蝉の声が、随分と遠くで聞こえていた。「ほら」有無を言わさぬ声が鼓膜を揺らす。じわじわと体温が上がっていくのは気温のせいなのか、それとも緊張のせいなのか。その強い視線に促されて、仕方なくそれを手に取った。いつものように淡々と、真下くんが私に命令する。「早くしろ。時間が惜しい、さっさと済ませるぞ」
心底気が進まなかったけれど、私に拒否権なんてない。いつもの事だ。真下くんは既に腹をくくったのか、妙に落ち着いているのが嫌だった。細長い袋。その先端をちぎれば、鰹とホタテの豊潤な匂いが香り出す。きっと猫なら大喜びして飛びついただろうそれを、しぶしぶと彼の目の前に差し出してみせる。
「じ、じゃあ、えっと、……どうぞ……」
「……ん」
気のない返事、の後で、ぐい、と、右手首が捕まえられた。身をかがめた真下くんが、私の手の中のモノに顔を寄せる。伏せられたまつげが、私の眼前で揺れていた。よく見ると意外と端正な顔。いつも笑ってるみたいな形の唇が開く。ギザギザの犬歯。ちろりと覗いた舌の赤。いけない物でも見てしまったような気分になって思わず視線を逸らした、ら、案の定鼻で笑われた。
「……それ、どんな味するの」訊いてみたら食い気味に返される。「まずい」散々な感想だった。「分かり切った事を聞くな。匂いがきつい癖に味がなくてその上生ぬるい。人間の食い物じゃない」尤もそれは、当然の感想なのかもしれなかった。私が真下くんに差し出したものーー細長い袋の中身は、某有名ペットフードメーカーの売れ筋商品、その名も【ねこちゅーる】なのだから。

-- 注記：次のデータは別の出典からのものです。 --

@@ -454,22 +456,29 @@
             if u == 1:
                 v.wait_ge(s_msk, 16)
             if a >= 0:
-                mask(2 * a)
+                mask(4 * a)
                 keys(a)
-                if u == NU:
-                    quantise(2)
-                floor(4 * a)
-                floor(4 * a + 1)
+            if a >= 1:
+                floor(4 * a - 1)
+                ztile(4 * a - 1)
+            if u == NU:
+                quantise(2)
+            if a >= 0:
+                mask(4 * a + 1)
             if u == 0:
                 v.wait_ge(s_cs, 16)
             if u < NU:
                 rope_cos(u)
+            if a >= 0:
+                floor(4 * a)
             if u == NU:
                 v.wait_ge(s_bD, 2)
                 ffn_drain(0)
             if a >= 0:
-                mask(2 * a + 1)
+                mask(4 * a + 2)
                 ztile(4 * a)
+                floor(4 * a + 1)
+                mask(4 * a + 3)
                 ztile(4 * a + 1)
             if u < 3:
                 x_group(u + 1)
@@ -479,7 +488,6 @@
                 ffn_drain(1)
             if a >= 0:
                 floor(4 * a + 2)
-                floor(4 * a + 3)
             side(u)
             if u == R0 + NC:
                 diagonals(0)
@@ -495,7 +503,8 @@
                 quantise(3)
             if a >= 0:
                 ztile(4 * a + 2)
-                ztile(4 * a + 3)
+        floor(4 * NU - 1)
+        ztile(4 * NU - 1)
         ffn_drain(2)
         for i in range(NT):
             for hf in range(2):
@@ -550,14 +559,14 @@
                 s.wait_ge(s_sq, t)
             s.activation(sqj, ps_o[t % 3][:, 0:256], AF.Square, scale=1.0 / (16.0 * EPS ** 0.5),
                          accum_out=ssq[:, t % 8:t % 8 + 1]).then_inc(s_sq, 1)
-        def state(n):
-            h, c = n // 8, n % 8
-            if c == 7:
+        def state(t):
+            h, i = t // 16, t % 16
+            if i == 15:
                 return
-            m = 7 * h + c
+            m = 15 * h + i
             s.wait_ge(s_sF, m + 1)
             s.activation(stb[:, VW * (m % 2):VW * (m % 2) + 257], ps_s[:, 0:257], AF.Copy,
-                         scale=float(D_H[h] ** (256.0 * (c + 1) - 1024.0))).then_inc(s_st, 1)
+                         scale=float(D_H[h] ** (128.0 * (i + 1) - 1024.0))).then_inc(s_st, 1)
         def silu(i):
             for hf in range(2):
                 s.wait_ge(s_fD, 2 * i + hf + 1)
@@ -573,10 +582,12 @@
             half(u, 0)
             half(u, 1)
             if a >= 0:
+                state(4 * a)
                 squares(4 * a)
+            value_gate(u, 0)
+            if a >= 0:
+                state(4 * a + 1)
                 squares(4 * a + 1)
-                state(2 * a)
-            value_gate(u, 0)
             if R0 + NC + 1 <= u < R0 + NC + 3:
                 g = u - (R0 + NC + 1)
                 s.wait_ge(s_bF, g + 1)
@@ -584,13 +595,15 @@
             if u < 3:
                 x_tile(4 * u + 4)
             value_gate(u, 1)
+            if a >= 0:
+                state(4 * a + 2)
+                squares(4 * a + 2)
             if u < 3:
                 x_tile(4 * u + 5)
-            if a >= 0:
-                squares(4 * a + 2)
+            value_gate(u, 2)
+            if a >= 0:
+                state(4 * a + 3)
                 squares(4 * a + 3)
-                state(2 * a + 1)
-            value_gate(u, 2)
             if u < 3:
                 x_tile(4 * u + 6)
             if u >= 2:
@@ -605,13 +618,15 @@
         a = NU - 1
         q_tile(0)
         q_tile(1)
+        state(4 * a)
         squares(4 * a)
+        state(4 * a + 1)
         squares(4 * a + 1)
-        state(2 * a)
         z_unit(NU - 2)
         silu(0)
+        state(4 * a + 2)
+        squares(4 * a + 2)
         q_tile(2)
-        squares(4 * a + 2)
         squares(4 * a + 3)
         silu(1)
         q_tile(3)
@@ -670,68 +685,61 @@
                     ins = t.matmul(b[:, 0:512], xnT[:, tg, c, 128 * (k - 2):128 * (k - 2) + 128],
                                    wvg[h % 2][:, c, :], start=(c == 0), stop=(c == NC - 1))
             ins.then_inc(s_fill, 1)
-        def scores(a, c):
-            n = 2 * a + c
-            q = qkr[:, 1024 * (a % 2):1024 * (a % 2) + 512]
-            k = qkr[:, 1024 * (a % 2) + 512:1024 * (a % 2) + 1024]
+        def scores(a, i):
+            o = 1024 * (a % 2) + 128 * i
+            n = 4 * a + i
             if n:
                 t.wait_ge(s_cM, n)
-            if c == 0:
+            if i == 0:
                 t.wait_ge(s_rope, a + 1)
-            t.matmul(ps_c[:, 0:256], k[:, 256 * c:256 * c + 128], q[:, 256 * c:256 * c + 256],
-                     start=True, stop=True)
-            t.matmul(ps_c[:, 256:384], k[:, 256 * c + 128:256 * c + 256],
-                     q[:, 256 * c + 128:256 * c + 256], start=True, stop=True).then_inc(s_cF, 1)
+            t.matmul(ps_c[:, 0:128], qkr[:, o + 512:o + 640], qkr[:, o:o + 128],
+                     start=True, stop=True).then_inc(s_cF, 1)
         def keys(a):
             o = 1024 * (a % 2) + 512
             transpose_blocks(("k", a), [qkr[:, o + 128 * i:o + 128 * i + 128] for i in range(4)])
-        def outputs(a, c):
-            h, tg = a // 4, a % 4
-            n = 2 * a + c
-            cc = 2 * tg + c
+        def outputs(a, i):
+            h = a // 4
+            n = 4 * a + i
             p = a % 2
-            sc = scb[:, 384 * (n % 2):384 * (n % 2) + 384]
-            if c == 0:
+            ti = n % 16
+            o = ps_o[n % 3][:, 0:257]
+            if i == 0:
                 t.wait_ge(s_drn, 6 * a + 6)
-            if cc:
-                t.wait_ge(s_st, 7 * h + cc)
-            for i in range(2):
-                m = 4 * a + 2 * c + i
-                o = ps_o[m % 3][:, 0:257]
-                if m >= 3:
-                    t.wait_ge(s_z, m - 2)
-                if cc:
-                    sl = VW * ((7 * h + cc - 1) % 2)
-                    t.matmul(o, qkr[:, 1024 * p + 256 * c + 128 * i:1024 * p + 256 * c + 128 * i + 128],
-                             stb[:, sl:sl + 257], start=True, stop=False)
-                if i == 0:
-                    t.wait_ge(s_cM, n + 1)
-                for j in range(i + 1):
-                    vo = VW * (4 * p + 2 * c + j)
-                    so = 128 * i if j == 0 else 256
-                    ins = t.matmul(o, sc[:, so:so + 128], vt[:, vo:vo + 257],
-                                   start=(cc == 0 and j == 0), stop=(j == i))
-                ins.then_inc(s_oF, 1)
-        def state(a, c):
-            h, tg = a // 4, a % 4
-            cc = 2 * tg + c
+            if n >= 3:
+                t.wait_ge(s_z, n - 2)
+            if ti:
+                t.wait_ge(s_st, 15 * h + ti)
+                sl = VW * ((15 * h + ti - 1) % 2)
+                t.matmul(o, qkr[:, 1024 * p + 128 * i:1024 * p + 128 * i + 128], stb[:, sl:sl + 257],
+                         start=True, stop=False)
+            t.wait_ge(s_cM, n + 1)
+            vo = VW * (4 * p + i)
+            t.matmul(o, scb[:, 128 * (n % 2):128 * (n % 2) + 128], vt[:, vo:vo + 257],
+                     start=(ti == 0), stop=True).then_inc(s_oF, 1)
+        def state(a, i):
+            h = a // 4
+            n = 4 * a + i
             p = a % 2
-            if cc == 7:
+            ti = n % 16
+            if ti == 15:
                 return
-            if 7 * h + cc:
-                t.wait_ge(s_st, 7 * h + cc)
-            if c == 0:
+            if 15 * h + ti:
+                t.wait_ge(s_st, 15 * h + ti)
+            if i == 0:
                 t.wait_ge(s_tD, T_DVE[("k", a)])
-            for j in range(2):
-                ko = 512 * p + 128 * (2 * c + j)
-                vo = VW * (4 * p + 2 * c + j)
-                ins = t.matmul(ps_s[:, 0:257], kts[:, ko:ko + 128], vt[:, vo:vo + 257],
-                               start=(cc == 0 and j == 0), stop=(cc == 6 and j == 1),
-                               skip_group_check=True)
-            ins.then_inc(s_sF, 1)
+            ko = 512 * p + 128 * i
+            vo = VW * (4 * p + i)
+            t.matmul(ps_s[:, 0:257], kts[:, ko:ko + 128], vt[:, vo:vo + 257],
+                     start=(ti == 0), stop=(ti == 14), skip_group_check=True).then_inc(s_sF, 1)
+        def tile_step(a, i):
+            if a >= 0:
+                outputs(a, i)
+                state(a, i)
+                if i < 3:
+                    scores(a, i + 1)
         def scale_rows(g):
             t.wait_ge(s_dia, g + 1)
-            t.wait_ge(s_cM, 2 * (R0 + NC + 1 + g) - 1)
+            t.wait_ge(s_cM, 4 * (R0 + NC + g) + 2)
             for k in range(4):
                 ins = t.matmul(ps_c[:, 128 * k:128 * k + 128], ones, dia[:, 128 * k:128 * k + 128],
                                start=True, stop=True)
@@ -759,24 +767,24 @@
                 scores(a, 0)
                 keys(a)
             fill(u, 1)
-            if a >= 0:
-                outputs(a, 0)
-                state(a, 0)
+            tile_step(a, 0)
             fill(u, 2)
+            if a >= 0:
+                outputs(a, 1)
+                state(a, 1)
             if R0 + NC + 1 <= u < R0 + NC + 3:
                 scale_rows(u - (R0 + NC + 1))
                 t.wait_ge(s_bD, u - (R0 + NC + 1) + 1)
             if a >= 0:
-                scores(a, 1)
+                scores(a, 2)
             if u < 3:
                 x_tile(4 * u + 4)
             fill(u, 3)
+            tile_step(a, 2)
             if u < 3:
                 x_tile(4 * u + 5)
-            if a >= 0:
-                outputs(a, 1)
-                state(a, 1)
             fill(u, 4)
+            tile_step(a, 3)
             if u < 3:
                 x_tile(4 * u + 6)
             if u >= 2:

……こうして見るとこの人は、ほんのちょっとだけ猫に似ている。逃避がてら別の事を考えだした脳みそは、情け容赦なく引きずり戻される。と言うのも、真下くんが私の右手を掴む力を強めたからだ。ぎりぎりと容赦なく、跡がつくくらいに握りしめられる右手首。「何をぼさっとしてる」と言いたげな目線。「早くしろよ」とも言いたげな。「まだ愚図つくつもりなら禄でもない目に遭わせてやるからな」とも言いたげな。威圧感に負けてしぶしぶ口を開いて、それから声を絞り出す。「お、……おいしいでちゅか~……」その語尾は、情けなくも無様に揺れて震えた。気まずさと羞恥心と、名状しがたい諸々の感情。それらがごっちゃになって、血液と一緒に身体中を駆け巡る。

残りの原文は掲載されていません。